**Task requirements:** Here are some records; copy every line that holds the word "software".

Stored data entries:
++++

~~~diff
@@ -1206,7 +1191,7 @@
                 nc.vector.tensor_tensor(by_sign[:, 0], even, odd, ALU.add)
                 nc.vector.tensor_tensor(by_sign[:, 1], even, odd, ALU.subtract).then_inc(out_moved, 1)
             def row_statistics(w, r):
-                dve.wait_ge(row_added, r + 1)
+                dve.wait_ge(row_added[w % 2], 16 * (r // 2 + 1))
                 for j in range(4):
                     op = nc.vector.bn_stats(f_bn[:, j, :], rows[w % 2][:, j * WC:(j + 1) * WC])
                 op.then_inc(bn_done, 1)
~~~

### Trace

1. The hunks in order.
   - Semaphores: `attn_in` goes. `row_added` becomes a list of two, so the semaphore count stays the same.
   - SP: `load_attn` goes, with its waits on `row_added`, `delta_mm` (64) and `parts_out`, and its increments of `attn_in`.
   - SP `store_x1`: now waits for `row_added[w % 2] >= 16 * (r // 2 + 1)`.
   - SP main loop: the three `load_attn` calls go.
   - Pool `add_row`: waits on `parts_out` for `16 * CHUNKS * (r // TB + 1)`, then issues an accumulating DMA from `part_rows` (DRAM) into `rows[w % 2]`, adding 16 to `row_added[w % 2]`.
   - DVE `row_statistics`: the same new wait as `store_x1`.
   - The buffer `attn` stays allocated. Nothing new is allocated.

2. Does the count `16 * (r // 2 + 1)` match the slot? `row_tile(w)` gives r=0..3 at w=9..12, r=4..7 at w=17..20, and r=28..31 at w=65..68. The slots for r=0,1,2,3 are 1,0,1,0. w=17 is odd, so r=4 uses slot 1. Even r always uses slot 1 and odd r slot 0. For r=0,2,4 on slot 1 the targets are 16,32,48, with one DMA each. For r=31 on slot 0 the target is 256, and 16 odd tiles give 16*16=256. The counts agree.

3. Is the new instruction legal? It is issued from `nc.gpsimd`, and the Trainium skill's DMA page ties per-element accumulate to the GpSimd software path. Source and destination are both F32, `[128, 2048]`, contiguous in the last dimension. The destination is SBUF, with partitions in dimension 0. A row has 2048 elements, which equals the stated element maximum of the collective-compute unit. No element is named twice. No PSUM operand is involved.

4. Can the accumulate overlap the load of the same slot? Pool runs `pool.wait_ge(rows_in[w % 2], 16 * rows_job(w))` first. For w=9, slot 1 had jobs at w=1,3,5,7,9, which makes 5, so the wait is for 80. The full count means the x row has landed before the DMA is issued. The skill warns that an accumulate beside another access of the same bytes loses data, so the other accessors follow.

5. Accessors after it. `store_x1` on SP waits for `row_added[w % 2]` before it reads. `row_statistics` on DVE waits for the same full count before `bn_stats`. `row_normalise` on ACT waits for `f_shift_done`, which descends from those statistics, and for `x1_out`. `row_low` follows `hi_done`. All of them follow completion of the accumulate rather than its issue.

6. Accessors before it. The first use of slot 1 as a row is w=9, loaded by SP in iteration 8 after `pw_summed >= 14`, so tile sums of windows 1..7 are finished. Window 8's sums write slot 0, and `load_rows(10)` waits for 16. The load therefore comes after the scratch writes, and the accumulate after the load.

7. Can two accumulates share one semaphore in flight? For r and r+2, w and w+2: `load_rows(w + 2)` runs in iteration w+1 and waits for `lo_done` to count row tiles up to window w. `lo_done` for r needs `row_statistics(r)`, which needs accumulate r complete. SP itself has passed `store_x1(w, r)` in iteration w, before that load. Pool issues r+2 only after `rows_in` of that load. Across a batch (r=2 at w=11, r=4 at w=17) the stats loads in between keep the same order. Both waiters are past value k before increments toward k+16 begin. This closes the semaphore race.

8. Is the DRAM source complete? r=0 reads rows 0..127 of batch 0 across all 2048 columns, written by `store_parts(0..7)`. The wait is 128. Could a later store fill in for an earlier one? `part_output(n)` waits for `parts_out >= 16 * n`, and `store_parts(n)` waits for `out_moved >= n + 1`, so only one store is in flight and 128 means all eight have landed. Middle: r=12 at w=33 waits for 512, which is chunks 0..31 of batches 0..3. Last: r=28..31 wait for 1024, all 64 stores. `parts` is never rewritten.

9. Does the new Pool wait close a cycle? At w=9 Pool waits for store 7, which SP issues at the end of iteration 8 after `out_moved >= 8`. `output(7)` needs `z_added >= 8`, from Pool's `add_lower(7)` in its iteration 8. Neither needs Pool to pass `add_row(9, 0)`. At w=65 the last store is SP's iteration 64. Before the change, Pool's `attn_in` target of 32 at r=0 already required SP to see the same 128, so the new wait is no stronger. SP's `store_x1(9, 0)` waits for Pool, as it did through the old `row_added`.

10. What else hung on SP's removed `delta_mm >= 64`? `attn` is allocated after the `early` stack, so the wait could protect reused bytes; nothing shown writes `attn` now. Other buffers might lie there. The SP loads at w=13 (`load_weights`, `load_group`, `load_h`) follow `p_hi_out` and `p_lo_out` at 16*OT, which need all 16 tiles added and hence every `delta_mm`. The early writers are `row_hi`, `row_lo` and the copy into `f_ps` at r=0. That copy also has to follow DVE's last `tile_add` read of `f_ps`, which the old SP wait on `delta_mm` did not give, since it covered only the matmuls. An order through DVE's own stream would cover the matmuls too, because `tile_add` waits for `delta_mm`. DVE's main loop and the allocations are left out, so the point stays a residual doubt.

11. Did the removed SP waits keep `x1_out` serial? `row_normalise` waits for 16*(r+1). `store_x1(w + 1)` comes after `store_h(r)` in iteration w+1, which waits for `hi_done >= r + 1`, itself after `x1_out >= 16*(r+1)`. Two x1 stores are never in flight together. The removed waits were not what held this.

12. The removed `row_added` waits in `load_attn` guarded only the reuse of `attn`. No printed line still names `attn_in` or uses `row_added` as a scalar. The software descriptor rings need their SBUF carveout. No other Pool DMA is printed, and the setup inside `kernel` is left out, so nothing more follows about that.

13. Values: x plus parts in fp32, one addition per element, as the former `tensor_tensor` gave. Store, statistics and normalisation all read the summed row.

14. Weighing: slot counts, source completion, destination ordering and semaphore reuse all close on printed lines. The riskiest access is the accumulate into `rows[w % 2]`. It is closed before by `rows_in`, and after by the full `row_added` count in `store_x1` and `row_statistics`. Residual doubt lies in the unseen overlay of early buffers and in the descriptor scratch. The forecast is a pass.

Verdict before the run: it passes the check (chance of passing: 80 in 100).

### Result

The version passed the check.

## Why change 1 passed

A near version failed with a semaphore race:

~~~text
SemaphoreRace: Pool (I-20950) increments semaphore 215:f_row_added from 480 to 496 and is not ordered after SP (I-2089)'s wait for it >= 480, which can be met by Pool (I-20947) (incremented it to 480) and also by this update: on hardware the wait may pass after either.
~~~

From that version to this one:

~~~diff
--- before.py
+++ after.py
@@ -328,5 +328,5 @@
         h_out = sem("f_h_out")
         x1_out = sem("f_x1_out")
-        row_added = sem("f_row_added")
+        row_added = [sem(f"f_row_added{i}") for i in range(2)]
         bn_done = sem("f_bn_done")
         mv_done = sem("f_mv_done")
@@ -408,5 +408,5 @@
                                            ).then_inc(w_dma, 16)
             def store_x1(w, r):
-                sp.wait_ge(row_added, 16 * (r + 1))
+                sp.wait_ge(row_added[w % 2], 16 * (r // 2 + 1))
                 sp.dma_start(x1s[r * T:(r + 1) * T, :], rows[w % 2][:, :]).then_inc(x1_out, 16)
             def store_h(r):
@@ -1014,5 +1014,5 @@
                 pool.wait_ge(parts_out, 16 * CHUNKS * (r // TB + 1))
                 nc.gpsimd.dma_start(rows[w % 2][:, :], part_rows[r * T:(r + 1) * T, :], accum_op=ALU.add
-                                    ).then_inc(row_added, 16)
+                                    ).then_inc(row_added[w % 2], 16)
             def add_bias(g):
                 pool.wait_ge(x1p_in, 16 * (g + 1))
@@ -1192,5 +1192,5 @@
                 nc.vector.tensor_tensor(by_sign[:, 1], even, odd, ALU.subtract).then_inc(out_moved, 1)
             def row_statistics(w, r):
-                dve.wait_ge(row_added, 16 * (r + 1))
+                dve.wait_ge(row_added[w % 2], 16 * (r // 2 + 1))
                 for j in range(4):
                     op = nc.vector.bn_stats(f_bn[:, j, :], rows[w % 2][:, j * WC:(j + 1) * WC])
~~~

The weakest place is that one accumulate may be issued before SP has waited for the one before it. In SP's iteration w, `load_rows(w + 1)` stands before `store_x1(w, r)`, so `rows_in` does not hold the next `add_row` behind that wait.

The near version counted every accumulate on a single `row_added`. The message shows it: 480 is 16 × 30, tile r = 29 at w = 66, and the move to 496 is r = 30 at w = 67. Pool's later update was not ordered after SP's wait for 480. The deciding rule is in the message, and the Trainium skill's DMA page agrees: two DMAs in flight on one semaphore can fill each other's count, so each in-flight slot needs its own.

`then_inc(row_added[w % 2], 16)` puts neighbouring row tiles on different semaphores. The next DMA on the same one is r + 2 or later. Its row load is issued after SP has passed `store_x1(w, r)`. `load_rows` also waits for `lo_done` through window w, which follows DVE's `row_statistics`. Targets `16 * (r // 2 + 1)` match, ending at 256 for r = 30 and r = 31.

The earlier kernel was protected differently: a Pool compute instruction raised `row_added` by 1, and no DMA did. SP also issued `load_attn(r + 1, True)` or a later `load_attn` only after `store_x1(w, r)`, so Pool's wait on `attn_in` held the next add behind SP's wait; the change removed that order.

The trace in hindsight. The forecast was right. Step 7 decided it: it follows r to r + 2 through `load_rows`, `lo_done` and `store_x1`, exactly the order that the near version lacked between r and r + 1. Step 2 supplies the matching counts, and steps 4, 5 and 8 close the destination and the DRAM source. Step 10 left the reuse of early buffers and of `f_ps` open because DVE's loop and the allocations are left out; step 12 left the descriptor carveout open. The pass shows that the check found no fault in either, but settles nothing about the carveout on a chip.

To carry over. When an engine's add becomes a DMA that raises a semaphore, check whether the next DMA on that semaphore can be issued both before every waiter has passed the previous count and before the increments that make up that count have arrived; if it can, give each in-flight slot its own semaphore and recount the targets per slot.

++++

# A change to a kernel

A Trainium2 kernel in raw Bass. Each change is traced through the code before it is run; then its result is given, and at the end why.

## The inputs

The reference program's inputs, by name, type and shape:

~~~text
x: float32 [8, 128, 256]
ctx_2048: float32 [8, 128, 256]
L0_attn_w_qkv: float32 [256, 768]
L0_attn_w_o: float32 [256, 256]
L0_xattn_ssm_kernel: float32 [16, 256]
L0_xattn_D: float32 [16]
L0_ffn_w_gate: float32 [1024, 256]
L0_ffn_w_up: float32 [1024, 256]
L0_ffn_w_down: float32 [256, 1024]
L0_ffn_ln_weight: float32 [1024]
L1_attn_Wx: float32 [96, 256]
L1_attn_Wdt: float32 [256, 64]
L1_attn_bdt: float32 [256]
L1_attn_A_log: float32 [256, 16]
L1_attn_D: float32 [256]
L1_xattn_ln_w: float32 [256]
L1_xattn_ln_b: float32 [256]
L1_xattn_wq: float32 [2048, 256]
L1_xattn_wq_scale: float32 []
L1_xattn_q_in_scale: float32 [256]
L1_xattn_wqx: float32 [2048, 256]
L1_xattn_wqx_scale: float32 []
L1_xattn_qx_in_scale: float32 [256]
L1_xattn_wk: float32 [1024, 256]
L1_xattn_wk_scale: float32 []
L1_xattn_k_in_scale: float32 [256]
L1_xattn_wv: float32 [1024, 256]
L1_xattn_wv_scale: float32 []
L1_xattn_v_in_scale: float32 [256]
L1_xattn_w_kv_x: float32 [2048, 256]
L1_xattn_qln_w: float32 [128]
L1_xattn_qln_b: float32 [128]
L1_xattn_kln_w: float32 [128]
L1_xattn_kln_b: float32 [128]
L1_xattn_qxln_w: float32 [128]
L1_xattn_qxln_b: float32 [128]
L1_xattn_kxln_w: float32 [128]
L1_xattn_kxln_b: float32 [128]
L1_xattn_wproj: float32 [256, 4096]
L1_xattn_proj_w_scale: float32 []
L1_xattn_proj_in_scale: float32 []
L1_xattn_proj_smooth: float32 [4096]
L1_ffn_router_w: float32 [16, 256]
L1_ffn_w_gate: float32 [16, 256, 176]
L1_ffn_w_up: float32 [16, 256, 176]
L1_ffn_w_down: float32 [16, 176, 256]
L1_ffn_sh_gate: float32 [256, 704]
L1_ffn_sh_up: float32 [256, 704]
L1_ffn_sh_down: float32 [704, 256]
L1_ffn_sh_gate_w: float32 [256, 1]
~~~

++++

**Response for this exercise:**
3. Is the new instruction legal? It is issued from `nc.gpsimd`, and the Trainium skill's DMA page ties per-element accumulate to the GpSimd software path. Source and destination are both F32, `[128, 2048]`, contiguous in the last dimension. The destination is SBUF, with partitions in dimension 0. A row has 2048 elements, which equals the stated element maximum of the collective-compute unit. No element is named twice. No PSUM operand is involved.
12. The removed `row_added` waits in `load_attn` guarded only the reuse of `attn`. No printed line still names `attn_in` or uses `row_added` as a scalar. The software descriptor rings need their SBUF carveout. No other Pool DMA is printed, and the setup inside `kernel` is left out, so nothing more follows about that.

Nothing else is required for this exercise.